Durante o ano e nas celebrações mais marcantes, o Bispo de Angra falou de “proximidade e abertura”, de “processos em vez de soluções”, de “caridade em vez egoísmo” e de “nova evangelização em vez de doutrina”, procurando promover o diálogo Igreja Mundo, de forma atenta às realidades sociais dos “mais desfavorecidos e negligenciados”.
“A cruz foi motivo de espetáculo para o povo das ruas como é ainda hoje em tantas vítimas inocentes, em tantas tragédias no meio das nossas cidades. Quantas tragédias são espetáculo provocado por aqueles que a todo o custo buscam lucros desmedidos, exercem o poder sem regras, massacram inocentes, explora trabalhadores, jovens, mulheres, crianças.”, disse na missa que inaugurou o tríduo pascal deste ano, na Sé.

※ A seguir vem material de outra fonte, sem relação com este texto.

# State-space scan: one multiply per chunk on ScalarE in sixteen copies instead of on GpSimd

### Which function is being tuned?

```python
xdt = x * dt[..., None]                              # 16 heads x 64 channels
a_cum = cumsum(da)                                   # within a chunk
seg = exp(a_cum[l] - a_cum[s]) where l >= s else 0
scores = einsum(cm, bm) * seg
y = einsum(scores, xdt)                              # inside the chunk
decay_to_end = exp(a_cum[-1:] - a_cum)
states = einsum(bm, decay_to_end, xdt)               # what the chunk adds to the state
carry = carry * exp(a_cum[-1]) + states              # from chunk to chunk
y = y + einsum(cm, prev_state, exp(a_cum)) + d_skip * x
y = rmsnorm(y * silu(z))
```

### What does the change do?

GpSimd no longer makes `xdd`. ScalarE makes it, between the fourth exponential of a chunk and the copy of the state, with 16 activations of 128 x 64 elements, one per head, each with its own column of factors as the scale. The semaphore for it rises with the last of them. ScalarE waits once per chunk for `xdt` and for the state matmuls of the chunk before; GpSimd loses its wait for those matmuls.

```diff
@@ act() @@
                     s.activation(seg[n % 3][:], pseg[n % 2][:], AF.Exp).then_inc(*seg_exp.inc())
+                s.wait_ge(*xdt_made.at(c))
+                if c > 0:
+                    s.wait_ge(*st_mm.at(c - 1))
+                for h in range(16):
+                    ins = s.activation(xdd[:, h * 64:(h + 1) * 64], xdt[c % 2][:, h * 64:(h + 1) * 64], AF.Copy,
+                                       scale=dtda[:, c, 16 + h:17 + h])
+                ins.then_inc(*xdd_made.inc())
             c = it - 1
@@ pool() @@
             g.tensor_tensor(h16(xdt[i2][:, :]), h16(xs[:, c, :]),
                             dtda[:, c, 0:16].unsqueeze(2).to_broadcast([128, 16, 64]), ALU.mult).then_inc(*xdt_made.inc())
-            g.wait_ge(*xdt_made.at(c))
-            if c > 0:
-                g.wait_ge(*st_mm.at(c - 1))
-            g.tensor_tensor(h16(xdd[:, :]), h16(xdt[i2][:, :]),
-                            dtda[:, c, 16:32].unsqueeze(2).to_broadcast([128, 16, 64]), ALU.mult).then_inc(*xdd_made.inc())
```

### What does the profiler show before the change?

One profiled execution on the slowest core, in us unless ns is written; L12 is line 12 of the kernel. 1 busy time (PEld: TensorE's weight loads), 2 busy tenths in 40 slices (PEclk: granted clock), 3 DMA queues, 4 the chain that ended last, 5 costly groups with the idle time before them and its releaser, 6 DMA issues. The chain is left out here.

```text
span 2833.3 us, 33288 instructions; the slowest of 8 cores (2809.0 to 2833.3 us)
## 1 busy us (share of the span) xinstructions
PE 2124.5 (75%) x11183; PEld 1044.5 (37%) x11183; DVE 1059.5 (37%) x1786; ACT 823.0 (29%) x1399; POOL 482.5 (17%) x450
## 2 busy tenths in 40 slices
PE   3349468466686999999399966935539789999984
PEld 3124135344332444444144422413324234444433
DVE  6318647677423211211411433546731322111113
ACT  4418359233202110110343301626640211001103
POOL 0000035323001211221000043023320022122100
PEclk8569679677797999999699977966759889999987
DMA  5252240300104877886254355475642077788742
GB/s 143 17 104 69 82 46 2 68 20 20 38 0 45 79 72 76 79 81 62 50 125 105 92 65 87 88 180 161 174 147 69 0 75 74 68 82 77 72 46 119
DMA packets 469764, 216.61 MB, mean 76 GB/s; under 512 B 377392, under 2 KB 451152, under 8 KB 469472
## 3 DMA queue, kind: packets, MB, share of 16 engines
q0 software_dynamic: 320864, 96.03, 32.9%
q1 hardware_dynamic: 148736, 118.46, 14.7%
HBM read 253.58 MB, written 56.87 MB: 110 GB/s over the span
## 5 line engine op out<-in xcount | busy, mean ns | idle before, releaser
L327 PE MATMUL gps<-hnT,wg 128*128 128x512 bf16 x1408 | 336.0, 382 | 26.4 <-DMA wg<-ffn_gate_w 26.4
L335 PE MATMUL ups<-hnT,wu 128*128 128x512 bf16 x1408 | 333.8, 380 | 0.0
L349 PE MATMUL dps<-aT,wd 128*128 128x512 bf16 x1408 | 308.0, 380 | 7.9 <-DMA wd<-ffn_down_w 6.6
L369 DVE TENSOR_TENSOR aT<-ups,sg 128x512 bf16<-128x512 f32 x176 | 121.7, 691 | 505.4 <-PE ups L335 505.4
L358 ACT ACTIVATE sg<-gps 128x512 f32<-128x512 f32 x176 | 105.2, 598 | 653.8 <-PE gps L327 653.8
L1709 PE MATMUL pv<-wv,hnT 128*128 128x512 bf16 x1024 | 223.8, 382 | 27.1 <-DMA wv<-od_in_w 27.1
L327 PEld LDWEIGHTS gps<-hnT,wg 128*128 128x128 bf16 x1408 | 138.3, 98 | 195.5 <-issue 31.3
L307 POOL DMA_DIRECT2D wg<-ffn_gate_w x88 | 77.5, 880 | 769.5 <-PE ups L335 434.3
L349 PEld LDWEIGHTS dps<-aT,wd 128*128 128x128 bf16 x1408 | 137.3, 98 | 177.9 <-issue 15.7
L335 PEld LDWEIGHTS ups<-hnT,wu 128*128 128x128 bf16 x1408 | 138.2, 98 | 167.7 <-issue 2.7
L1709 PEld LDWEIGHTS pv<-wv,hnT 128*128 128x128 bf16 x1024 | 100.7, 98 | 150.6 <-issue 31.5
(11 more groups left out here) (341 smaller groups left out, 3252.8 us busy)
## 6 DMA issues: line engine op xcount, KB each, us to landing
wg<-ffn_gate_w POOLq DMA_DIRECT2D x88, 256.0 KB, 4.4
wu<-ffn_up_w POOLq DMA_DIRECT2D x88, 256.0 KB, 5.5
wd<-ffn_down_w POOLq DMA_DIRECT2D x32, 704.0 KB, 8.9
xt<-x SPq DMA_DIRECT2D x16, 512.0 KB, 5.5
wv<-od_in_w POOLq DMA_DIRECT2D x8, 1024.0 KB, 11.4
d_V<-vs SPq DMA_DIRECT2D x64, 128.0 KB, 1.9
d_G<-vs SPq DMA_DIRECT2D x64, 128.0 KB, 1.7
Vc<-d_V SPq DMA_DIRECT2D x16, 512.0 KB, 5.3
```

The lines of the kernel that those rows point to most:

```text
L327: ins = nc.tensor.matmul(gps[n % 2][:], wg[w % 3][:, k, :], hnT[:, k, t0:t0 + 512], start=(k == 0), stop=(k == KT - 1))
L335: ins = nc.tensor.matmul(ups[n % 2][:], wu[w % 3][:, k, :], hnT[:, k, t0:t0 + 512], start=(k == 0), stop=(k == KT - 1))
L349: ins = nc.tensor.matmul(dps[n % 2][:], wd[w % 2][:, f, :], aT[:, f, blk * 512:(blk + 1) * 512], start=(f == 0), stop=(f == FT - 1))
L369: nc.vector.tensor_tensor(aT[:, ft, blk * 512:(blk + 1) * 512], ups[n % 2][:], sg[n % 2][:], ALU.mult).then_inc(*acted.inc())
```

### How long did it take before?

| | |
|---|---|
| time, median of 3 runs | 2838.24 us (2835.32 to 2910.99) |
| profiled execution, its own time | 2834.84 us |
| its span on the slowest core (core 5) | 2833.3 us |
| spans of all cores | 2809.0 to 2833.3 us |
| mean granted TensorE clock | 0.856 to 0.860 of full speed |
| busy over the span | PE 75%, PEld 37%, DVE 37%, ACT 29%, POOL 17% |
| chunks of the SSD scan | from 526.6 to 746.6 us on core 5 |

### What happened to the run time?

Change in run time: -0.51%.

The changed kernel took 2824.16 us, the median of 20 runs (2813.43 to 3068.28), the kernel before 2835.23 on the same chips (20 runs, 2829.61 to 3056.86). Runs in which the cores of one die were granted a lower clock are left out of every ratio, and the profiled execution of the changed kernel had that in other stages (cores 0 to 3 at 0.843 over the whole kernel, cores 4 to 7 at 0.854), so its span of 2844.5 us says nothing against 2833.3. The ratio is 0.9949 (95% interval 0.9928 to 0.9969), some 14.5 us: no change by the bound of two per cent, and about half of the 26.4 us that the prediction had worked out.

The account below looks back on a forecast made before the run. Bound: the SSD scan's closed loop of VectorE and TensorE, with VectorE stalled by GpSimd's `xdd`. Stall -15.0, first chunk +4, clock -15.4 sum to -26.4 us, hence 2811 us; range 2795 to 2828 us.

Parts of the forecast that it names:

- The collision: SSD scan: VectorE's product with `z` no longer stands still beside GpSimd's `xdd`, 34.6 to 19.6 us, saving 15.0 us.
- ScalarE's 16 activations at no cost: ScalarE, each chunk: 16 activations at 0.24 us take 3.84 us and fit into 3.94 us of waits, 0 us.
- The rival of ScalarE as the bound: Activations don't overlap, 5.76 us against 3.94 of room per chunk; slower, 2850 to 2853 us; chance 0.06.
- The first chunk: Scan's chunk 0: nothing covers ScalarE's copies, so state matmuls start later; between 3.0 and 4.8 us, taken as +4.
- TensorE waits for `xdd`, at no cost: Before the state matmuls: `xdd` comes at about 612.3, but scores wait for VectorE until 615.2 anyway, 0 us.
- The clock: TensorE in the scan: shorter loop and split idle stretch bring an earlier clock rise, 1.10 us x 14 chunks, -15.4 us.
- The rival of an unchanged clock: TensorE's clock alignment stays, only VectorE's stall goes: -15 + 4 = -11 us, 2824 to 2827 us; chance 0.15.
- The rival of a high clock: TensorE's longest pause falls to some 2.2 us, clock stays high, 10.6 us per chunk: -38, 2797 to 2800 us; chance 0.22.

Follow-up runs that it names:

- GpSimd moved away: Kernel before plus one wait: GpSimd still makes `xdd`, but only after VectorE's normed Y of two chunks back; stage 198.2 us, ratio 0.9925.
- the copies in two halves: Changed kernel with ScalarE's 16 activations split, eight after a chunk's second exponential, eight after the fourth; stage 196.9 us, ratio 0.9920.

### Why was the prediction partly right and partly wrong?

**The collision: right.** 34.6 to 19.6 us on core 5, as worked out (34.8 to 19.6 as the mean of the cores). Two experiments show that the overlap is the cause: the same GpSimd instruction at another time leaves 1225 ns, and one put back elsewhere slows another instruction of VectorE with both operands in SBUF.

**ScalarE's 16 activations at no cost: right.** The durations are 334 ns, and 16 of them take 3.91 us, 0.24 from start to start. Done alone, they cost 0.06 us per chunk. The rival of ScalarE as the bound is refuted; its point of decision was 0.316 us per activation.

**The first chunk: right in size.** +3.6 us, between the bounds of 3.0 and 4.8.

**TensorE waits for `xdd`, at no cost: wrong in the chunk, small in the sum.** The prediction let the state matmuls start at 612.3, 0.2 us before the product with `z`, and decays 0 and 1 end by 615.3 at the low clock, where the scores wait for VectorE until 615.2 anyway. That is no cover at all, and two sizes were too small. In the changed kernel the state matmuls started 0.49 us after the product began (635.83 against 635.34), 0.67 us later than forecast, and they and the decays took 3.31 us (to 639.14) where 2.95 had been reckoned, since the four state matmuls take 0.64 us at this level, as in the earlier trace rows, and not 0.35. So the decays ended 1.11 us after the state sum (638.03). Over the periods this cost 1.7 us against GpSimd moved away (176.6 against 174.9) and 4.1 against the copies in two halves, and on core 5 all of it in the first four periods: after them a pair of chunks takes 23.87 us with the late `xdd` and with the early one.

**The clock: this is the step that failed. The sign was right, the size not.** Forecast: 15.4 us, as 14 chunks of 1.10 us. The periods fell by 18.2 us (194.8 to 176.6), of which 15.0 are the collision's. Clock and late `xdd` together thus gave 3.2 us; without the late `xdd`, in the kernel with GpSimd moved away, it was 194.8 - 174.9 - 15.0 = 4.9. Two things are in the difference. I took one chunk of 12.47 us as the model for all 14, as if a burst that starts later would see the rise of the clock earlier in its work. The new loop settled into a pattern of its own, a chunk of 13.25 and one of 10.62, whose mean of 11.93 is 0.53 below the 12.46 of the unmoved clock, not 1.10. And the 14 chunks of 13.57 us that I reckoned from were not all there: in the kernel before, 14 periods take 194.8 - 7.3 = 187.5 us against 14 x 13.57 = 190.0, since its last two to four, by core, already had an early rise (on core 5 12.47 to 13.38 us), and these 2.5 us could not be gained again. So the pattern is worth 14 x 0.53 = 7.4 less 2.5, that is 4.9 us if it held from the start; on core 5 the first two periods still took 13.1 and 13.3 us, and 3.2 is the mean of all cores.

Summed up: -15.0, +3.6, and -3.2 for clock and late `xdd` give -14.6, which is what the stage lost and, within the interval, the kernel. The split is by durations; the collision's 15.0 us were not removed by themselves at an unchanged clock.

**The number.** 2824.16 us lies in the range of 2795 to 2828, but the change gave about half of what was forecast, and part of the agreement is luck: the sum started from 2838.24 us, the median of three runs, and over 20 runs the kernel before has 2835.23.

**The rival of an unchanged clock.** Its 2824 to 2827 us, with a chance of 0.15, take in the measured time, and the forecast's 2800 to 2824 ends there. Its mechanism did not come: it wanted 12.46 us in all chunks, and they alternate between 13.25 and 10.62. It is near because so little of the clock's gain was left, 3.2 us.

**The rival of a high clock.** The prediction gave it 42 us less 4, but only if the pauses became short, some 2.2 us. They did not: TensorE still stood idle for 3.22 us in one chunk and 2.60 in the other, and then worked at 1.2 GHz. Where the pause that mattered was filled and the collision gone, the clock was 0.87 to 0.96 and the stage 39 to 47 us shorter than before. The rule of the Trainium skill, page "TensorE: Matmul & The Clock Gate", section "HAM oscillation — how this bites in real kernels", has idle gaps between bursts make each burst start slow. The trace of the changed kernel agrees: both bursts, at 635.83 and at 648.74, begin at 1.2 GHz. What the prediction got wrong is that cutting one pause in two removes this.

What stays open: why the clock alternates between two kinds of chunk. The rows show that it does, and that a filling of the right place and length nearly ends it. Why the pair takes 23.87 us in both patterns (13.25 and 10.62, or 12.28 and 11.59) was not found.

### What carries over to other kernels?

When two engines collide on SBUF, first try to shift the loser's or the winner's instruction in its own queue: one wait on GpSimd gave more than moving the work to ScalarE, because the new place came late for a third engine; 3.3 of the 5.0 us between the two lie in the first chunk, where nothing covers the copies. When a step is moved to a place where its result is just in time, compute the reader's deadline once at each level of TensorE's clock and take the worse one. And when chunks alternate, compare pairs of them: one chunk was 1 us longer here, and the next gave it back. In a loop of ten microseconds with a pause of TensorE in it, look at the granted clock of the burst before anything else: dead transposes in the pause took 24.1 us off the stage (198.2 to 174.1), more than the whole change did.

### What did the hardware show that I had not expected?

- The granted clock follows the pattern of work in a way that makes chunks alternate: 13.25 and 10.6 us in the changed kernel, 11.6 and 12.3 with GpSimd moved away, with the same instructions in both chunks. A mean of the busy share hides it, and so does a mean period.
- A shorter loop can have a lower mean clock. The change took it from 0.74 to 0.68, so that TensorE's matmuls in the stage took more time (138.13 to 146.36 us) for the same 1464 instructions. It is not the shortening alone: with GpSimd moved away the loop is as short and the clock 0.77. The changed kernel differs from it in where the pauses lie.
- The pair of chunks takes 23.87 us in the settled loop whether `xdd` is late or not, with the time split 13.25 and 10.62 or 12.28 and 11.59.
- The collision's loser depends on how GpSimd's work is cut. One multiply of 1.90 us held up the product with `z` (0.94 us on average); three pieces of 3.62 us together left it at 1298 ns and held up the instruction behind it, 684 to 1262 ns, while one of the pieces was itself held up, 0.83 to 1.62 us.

O prelado açoriano não deixou de lembrar, durante este ano, a necessidade de um “dialógo colaborativo” entre a Igreja e as instituições da sociedade civil em vários domínios, desde logo o do património.

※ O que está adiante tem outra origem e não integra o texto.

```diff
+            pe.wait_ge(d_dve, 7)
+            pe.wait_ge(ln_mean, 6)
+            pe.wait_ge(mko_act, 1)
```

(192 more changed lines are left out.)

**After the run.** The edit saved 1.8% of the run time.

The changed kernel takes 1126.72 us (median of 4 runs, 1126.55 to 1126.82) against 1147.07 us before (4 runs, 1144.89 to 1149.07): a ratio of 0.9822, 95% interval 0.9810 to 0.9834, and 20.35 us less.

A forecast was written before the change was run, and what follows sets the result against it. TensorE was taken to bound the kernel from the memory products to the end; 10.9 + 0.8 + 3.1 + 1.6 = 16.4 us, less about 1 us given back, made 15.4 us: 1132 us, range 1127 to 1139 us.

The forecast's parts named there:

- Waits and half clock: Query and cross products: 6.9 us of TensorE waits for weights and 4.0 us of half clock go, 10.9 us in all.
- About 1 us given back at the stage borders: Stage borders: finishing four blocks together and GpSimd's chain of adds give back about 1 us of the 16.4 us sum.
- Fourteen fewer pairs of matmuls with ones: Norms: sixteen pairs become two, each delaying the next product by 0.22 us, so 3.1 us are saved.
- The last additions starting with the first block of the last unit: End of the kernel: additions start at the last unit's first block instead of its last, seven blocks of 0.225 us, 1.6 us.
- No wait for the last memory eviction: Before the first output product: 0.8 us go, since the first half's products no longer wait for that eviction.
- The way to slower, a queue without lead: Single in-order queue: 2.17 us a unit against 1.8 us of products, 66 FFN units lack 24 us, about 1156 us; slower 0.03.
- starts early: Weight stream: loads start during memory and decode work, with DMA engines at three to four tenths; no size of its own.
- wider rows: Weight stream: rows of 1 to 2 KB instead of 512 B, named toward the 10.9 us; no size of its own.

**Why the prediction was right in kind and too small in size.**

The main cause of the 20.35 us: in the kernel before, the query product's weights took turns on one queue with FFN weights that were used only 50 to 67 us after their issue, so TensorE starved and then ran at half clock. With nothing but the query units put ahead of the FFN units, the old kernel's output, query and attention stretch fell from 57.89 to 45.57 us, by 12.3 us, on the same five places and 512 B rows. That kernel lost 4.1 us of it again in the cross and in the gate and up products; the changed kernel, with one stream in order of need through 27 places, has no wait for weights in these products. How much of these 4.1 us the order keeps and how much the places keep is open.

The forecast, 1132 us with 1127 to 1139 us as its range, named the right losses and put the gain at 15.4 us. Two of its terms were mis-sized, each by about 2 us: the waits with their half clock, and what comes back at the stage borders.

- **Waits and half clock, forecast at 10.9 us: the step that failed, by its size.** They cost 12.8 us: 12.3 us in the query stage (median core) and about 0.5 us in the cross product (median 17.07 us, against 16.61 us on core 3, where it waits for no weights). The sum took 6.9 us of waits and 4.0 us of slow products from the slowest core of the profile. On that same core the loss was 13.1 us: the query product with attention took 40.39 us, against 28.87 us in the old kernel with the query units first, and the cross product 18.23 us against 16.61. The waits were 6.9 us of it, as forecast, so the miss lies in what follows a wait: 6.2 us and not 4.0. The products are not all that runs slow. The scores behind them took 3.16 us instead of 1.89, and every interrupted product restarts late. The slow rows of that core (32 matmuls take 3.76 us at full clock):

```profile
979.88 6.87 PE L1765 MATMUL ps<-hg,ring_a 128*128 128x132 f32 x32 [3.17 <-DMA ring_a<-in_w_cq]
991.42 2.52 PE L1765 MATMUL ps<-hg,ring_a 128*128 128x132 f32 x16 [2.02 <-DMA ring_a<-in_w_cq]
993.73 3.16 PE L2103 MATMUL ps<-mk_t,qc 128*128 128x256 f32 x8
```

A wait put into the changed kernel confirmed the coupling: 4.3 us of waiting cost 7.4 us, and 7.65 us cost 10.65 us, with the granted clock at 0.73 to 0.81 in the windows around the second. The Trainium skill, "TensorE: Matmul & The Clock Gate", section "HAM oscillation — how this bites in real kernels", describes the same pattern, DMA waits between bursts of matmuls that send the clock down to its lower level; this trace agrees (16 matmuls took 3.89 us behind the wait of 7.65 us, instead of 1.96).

“O facto de o património da Igreja ser tantas vezes o património da humanidade, das culturas, dos povos, das regiões, de irmandades e associações, pede que se procurem formas de cooperação para defesa e valorização do mesmo. O diálogo entre a Igreja e a sociedade civil quer-se sempre ativo e não se compadece de obstáculos ou questões administrativas que bloqueiem decisões”, afirmou D. Armando Esteves Domingues, na abertura das comemorações dos 500 anos do Convento de São Francisco, em Ponta Delgada.
Este ano ficará igualmente marcado pela decisão de se elevar a Santuário Diocesano a Ermida de Nossa Senhora da Paz. O bispo de Angra presidiu à sua festa e deixou o moto para o que considera ser a prioridade deste novo santuário, o primeiro mariano da ilha de São Miguel.

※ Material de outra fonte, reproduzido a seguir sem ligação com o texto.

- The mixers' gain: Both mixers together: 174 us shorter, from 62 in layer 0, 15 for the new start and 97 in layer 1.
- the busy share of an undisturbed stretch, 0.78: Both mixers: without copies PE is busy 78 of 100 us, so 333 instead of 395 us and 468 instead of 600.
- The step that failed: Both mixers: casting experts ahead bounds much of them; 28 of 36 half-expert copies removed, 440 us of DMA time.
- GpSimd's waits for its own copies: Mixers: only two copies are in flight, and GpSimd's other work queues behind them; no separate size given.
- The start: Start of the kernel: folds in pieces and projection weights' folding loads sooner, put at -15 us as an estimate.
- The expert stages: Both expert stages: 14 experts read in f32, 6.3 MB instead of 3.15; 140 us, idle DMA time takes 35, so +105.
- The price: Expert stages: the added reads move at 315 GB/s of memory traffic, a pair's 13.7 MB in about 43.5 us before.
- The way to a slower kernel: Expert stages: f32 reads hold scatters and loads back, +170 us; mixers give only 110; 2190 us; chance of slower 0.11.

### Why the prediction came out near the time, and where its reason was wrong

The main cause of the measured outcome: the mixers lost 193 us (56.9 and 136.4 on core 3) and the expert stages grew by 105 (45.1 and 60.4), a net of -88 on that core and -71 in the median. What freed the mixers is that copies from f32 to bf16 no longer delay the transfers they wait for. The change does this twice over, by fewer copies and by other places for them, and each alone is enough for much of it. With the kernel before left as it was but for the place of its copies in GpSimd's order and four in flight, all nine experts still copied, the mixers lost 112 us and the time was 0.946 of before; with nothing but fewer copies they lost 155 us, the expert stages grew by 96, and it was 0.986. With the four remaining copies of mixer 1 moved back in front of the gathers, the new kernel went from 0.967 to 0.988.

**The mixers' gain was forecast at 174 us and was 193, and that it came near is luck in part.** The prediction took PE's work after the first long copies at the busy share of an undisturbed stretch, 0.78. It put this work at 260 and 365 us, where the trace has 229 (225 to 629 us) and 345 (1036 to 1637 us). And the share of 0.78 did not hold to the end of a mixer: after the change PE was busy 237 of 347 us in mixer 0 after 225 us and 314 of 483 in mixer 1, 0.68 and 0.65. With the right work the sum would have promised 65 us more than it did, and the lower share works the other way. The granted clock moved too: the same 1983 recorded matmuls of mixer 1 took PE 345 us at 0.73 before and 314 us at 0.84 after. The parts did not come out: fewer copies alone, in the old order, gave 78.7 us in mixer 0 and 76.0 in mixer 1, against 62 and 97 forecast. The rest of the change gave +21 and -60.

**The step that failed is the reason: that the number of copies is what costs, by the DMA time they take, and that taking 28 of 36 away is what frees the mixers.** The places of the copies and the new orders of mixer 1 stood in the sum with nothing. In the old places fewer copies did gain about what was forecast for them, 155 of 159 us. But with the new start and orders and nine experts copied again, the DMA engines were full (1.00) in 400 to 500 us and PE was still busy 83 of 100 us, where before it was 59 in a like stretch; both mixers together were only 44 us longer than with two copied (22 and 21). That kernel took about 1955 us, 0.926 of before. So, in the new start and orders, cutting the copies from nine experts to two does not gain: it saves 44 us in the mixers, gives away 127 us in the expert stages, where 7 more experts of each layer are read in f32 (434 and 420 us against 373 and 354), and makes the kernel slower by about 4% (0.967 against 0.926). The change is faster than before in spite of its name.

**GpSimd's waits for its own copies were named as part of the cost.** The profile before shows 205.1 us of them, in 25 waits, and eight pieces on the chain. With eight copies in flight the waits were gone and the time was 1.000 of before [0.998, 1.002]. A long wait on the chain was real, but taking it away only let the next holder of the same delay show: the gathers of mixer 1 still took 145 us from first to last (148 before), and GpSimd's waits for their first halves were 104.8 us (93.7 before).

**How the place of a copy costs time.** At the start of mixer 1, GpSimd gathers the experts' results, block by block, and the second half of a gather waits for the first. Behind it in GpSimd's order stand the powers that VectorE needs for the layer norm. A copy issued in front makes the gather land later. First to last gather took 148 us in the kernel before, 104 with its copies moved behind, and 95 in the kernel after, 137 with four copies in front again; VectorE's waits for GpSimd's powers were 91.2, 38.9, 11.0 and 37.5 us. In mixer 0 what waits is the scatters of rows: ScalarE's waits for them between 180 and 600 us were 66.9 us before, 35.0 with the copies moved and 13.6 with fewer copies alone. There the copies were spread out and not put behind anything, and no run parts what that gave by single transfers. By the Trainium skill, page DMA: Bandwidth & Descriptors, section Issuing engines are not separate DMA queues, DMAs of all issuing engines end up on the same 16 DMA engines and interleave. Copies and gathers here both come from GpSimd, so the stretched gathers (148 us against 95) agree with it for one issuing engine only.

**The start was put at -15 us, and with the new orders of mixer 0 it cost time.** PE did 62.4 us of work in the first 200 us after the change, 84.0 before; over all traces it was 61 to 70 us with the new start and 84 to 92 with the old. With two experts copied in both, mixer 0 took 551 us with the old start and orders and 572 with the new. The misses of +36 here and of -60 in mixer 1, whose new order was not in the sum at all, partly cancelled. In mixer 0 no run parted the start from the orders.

“Aqui neste belo lugar, as modelações da natureza tornam mais fácil a oração. A atenção à criação deve suscitar a consciência ambiental de modo a proteger este lugar. Também aqui neste cenário maravilhoso, com horizontes largos e imaginativos a abrir o coração, convida-se ao silêncio e à oração” começou por afirmar D. Armando Esteves Domingues salientando a necessidade de uma atenção grande dos cristãos à proteção do ambiente, numa época muito marcada pelo drama ambiental.
“O meu primeiro voto é que neste futuro Santuário e nos melhoramentos que venham a ser feitos, a natureza e a arte deem passos juntos. Que aqui nasça um Santuário respeitador do ambiente, sustentável do ponto de vista ambiental de modo a que seja visível essa preocupação de harmonia entre Deus e o homem com respeito pela natureza”, disse o bispo de Angra.
“Que cada peregrino, crente ou não crente, quando aqui chegue, possa testemunhar essa harmonia e consiga obter a paz no seu coração” salientou ainda deixando um segundo voto para depois da elevação deste lugar.
“Oxalá este gesto que faremos dia 1 de janeiro de 2025 seja profético e que daqui possamos pedir sempre o fim de todas as guerras para todos os povos da terra”, exortou desafiando á construção de “lugar de espiritualidade, de oração e de conversão”, onde o “perdão seja uma das marcas mais visíveis da construção da paz”.
No dia em que a Diocese celebrou 490 anos, fica o lançamento do projeto Pastoral para o ano de 2024 e 2025, com um caderno de encargos deixado pelo prelado diocesano numa das homilias mais importantes do ano pastoral.
Carta Pastoral para o Jubileu convida à construção “da esperança coletiva”
Neste ano que agora termina, a Igreja açoriana viveu também a Visita Ad Limina dos bispos portugueses, em maio e a participação no contributo português para a segunda sessão da XVI Assembleia do Sínodo, em fevereiro.